- WHAT NEEDS TO BE DONE: Search term "chunk": copy each line of the data containing it.

======== INFORMATION

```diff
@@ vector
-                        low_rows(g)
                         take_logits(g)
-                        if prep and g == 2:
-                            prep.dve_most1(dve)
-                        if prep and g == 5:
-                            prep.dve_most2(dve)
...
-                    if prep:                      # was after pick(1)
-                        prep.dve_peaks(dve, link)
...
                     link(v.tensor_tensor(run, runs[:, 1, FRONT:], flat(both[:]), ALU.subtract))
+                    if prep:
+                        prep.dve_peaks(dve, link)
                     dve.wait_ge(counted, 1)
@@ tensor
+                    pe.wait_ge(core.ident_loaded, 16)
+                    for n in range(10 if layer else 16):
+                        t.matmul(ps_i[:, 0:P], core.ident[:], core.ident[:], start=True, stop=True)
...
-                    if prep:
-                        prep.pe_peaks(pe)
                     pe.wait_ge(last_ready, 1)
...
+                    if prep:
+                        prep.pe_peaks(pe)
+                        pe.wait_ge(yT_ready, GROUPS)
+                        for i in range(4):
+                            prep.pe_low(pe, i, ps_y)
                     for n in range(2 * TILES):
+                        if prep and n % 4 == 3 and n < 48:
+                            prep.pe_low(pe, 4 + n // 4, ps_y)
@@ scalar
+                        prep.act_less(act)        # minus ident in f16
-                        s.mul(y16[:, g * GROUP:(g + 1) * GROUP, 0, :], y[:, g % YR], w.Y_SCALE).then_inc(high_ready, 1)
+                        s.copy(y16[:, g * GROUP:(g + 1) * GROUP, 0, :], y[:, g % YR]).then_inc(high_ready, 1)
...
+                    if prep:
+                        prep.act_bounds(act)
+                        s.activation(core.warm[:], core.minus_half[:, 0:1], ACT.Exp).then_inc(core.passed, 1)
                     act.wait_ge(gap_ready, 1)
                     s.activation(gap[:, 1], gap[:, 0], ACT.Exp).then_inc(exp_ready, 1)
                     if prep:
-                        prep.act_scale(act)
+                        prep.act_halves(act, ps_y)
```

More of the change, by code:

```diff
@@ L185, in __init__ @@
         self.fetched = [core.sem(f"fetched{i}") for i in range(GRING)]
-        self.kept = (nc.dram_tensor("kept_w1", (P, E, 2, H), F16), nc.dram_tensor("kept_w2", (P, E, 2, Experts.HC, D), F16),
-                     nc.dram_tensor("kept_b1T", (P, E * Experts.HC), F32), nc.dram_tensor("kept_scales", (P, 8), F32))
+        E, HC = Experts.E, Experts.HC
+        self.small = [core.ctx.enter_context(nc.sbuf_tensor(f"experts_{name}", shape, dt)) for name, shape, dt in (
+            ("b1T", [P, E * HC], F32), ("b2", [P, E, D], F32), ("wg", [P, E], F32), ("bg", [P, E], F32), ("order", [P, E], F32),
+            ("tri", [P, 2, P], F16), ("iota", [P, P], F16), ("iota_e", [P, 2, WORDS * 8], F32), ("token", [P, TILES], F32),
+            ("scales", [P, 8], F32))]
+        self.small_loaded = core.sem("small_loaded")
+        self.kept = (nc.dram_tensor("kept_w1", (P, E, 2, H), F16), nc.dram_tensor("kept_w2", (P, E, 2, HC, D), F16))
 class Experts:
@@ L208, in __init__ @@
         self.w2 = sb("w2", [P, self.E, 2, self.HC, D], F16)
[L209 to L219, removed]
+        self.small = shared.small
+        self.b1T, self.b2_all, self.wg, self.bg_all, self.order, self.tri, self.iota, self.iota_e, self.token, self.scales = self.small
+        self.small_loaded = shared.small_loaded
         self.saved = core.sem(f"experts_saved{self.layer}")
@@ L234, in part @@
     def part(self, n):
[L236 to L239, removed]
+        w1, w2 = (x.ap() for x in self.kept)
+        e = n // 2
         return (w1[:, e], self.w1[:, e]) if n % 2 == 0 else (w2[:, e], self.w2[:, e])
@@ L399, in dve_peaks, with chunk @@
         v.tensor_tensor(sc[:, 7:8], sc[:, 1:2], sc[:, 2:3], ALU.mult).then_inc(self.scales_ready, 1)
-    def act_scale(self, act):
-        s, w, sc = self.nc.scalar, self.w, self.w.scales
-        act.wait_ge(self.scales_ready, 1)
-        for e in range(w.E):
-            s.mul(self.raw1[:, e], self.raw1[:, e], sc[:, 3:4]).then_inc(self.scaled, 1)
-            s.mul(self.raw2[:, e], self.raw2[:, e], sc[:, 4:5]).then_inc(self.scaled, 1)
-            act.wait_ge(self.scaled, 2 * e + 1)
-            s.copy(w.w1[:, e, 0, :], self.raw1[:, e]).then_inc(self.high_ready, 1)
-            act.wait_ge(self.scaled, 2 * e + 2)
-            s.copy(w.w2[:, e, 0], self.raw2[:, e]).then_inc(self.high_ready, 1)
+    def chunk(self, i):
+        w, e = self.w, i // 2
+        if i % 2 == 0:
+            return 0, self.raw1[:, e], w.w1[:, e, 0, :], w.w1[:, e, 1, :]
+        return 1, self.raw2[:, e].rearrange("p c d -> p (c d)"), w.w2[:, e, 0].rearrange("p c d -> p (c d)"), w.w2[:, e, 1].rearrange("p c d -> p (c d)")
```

================

- EXERCISE OUTPUT:
@@ L399, in dve_peaks, with chunk @@
+    def chunk(self, i):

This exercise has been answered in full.